Malaysia rulers to meet amid talk of emergency declaration
Reports Prime Minister Muhyiddin Yassin wants to impose measures to tackle COVID-19 surge and ‘political instability’.
Malaysia’s King Al-Sultan Abdullah will meet the country’s sultans to discuss proposals put forward by Prime Minister Muhyiddin Yassin, the palace said on Saturday without elaborating on their content, amid reports that Muhyiddin wants to impose a state of emergency.
Muhyiddin met the king on Friday to present a proposal that would lead to the suspension of parliament, sources told the Reuters news agency. The potential move has been widely condemned by the country’s opposition politicians and greeted with alarm by Malaysians.
The king would meet the other rulers “soon”, Ahmad Fadil Shamsuddin, the Comptroller of the Royal Household, said in a statement. The prime minister’s office has not commented on the proposal.
Muhyiddin has faced questions over his support in the 222-seat parliament since he was appointed prime minister in March, and pressure has grown since the opposition leader and former Deputy Prime Minister Anwar Ibrahim said last week he had secured the backing required to become prime minister.
Malaysia is also battling a sudden resurgence in the outbreak of COVID-19.
The country now has more than 24,000 cases of COVID-19, more than double the number a month ago. Upwards of 700 and 800 cases a day have been reported for the past week and on Friday the country recorded 10 deaths, the highest since the pandemic began.
COVID-19 spike
Most have been in Sabah, where a state election took place on September 26, but the outbreak there has also helped seed clusters in the peninsula – a two-hour flight across the South China Sea – and Kuala Lumpur and Selangor – the country’s richest state – have been under a partial lockdown since October 14.

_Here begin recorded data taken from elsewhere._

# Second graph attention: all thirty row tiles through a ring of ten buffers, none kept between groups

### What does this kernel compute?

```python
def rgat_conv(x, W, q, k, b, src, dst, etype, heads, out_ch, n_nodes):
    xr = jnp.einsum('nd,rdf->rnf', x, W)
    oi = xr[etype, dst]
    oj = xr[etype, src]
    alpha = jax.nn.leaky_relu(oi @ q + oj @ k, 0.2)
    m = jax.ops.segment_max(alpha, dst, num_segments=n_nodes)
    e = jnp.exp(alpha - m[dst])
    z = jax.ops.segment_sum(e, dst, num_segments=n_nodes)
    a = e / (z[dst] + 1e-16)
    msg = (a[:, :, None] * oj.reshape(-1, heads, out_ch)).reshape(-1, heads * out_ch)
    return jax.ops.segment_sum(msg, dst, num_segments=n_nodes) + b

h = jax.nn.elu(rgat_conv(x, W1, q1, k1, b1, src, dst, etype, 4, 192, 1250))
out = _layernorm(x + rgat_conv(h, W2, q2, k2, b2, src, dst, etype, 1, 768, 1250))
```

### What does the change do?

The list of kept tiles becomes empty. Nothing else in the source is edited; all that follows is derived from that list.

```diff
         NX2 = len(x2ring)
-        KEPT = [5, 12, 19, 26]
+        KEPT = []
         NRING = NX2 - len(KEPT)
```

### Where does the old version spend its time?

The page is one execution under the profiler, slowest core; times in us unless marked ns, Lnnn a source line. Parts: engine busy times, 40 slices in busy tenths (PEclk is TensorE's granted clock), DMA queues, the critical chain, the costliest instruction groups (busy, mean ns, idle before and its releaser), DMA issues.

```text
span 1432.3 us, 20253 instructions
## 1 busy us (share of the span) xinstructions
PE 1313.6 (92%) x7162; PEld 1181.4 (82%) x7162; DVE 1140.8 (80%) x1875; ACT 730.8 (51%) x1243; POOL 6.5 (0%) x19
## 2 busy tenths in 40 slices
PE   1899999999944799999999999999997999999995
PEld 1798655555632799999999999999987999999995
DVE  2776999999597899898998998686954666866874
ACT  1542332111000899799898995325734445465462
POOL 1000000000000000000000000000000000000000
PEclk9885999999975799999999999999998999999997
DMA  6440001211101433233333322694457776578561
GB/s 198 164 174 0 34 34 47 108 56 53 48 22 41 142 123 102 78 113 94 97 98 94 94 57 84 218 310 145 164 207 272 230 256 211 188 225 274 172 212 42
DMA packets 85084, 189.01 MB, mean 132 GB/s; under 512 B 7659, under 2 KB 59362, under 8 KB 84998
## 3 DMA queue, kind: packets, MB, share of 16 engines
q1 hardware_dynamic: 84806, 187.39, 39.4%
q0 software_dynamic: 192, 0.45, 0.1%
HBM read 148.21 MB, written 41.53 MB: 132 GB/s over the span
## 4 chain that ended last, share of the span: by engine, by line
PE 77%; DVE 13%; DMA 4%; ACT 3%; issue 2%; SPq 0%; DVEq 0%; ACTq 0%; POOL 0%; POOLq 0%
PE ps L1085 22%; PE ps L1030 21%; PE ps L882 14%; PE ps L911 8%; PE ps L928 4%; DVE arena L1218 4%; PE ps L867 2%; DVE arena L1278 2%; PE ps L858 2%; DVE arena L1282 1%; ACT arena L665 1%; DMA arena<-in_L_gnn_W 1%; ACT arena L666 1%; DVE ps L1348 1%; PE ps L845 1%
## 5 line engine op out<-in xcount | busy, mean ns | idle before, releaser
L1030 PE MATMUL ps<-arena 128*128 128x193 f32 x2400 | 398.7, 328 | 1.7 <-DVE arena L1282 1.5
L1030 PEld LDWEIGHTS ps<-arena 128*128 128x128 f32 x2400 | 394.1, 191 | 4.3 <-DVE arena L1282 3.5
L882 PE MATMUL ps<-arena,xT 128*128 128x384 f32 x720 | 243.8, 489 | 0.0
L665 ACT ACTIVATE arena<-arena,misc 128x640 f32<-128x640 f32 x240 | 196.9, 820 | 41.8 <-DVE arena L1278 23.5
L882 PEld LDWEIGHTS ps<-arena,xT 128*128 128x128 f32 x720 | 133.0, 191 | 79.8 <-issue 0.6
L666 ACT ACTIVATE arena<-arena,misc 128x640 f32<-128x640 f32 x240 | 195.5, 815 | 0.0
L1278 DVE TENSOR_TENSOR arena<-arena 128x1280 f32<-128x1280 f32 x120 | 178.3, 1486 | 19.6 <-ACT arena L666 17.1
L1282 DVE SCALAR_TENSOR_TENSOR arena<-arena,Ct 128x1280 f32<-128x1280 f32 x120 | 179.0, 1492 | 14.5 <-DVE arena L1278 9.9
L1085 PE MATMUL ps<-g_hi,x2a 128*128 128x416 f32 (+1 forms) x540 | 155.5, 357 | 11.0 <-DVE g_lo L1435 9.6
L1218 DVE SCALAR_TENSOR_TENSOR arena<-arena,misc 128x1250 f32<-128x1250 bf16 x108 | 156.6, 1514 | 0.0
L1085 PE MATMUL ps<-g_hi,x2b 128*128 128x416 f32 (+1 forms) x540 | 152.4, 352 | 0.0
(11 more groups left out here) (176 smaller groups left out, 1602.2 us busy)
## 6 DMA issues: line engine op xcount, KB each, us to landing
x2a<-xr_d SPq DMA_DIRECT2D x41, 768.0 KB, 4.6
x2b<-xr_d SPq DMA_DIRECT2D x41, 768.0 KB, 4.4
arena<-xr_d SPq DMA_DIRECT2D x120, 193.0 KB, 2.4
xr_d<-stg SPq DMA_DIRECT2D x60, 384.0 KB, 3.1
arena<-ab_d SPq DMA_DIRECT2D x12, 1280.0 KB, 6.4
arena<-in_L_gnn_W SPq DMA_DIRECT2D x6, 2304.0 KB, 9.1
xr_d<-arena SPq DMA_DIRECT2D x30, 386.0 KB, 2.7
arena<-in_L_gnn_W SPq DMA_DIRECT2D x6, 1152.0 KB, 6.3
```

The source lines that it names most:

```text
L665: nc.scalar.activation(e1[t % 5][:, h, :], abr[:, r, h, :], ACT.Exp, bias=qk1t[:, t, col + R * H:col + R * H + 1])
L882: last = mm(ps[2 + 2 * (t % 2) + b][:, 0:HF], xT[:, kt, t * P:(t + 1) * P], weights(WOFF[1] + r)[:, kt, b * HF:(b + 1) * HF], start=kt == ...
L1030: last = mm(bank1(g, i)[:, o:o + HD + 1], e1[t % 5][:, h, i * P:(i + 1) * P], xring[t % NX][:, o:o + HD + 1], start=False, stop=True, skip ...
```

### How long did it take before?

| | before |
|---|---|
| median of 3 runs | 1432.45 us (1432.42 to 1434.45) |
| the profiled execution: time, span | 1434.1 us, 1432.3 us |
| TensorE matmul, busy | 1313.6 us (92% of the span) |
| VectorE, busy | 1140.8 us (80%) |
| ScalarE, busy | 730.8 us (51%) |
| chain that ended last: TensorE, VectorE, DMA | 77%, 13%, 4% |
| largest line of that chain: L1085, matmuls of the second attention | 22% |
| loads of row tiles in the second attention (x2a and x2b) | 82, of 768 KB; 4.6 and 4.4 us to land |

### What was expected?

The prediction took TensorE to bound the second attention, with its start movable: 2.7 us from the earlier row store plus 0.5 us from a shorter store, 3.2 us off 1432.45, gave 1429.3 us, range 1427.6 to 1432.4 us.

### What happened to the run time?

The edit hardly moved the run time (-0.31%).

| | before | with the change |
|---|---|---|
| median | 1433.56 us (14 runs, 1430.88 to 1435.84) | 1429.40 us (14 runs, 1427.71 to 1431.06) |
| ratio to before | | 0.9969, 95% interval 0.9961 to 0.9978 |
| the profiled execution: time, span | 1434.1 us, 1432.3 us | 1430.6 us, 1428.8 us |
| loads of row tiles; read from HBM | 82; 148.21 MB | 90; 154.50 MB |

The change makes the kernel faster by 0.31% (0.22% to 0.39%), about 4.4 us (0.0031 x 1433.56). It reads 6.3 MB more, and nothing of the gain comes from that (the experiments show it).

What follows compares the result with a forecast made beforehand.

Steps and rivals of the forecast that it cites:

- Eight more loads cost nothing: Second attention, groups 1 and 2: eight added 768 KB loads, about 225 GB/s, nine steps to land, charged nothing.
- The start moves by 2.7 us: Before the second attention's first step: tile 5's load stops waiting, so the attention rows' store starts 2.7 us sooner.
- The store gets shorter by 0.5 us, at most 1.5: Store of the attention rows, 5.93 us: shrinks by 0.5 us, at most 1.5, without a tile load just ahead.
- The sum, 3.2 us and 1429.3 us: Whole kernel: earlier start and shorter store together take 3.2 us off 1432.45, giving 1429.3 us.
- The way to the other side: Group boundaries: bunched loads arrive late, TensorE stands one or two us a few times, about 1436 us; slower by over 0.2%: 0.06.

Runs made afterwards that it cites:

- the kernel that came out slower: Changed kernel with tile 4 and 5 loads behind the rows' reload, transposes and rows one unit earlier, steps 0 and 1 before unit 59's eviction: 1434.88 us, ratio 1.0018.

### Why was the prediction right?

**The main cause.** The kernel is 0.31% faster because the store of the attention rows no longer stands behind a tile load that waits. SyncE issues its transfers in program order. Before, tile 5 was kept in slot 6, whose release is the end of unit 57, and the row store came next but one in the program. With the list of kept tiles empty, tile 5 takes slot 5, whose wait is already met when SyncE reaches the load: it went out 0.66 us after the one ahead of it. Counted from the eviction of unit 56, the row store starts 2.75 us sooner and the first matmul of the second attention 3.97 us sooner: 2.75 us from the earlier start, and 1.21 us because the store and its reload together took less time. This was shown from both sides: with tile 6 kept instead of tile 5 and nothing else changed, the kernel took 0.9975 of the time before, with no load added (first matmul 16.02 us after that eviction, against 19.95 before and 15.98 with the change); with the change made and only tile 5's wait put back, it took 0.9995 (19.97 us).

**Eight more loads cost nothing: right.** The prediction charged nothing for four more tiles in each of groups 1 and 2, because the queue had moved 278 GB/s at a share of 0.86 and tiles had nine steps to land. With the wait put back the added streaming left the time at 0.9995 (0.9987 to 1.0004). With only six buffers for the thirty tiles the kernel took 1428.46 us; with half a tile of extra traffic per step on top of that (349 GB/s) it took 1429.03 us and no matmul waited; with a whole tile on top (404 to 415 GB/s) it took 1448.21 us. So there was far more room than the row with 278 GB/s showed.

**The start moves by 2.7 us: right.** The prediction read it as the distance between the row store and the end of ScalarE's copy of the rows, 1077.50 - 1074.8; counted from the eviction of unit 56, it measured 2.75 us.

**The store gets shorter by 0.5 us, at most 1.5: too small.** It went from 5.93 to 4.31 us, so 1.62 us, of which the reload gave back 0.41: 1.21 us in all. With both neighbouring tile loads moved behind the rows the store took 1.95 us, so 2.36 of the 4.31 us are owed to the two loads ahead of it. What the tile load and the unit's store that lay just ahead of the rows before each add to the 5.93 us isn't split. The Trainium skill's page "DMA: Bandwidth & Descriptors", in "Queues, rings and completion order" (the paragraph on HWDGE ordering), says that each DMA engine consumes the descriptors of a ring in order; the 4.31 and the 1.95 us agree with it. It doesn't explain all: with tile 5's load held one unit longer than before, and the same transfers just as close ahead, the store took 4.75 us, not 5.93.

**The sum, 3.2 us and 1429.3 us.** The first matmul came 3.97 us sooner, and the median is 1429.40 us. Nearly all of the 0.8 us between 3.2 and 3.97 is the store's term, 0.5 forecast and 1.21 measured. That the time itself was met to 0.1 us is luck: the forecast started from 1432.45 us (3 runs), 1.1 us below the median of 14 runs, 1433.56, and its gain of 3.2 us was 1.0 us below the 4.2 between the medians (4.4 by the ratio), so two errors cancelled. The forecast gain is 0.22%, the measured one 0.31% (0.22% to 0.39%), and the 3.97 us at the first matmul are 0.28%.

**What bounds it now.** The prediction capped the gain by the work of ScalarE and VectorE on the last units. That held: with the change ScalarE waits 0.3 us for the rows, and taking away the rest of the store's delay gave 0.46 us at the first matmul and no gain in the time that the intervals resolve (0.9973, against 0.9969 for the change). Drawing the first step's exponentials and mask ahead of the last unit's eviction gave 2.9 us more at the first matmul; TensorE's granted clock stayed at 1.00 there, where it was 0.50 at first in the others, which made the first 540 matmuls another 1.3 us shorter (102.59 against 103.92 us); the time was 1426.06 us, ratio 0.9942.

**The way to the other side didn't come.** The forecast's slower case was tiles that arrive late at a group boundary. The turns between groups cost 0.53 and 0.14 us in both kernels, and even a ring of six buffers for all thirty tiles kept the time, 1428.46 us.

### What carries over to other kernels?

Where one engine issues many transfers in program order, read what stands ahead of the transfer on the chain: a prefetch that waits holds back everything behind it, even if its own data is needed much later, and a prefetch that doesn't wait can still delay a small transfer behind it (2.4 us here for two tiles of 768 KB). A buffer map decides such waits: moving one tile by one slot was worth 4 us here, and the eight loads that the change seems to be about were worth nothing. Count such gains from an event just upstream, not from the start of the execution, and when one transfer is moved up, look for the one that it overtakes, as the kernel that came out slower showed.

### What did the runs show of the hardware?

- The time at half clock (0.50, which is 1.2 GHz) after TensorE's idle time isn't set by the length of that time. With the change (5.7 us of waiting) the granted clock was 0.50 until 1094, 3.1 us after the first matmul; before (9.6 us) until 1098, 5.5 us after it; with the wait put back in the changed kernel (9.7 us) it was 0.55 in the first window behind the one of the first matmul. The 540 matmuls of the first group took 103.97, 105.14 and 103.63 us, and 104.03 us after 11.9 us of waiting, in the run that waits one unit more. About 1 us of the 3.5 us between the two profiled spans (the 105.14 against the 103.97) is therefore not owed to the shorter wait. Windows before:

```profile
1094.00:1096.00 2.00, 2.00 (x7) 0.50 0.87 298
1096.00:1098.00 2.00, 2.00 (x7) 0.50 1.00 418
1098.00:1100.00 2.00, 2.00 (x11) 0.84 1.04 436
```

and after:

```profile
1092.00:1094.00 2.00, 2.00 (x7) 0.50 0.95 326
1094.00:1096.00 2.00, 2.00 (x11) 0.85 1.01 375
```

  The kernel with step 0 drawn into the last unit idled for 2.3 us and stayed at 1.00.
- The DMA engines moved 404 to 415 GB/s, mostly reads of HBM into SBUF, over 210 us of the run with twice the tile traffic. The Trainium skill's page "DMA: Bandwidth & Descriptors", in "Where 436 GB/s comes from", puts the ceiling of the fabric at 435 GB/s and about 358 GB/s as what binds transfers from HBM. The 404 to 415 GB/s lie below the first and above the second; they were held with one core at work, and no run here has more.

Opposition leader Anwar Ibrahim said he was “deeply concerned” at the reports of an emergency.
“A state of emergency is declared when there is a threat to our national security,” he said in a statement. “But when the government is itself the source of that threat then a state of emergency is nothing more than the descent into dictatorship and authoritarianism.”
Of course we’re all fed-up of politics. But even if they suspend Parliament and declare emergency, the politicking won’t stop. Because suspending Parliament IS a political move, NOT a public health one.
— Marina Mahathir (@netraKL) October 23, 2020
A pause from politicking… you mean a pause from democracy? It was a slippery slope and we’re now at the bottom of it. Congratulations
— Sharifah Hani Yasmin (@sharifahyasmiin) October 23, 2020
On Friday, Muhyiddin’s cabinet held a special meeting that included the chief of police and head of the armed forces. He then flew to the east coast for a two-hour audience with the king. Local media reported unnamed sources within the government saying an emergency was necessary because of “political instability” and the COVID-19 outbreak.
In an open letter, seven former presidents of the Malaysian Bar Council said Malaysia’s success in tackling earlier waves of the disease showed existing laws were sufficient.
“There is no violence, or threat to the security of our nation,” they wrote, urging the government to reconsider the situation.
“If the predominant objective of the suggested declaration is to suspend parliament, and to gain emergency powers then it will obviously be an unlawful design which, if unchecked, will disenfranchise and deceive Malaysians.”
Budget vote
The next session of Malaysia’s parliament is scheduled to begin on November 2, with the government facing its first test within days when the budget is presented on November 6.
A failure to pass the spending plans could be seen as a vote of no-confidence in the government and lead to a general election.
During the last session in July, Muhyiddin, who governs in a loose alliance with a number of ethnic Malay and Islamic parties, won the vote to replace the speaker by a majority of just two.
Multi-ethnic Malaysia was last governed under an emergency in 1969, after race riots in Kuala Lumpur left scores of people, most of then ethnic Chinese, dead.
Under the order, the constitution was suspended, parliament dissolved, and the functions of government moved under a National Operations Council. A curfew restored order to the streets, but the media was muzzled and prominent opposition politicians were arrested under provisions that allowed for indefinite detention.
Parliament reconvened in February 1971, and political life resumed, but the actual emergency ordinance was not fully repealed until 2013.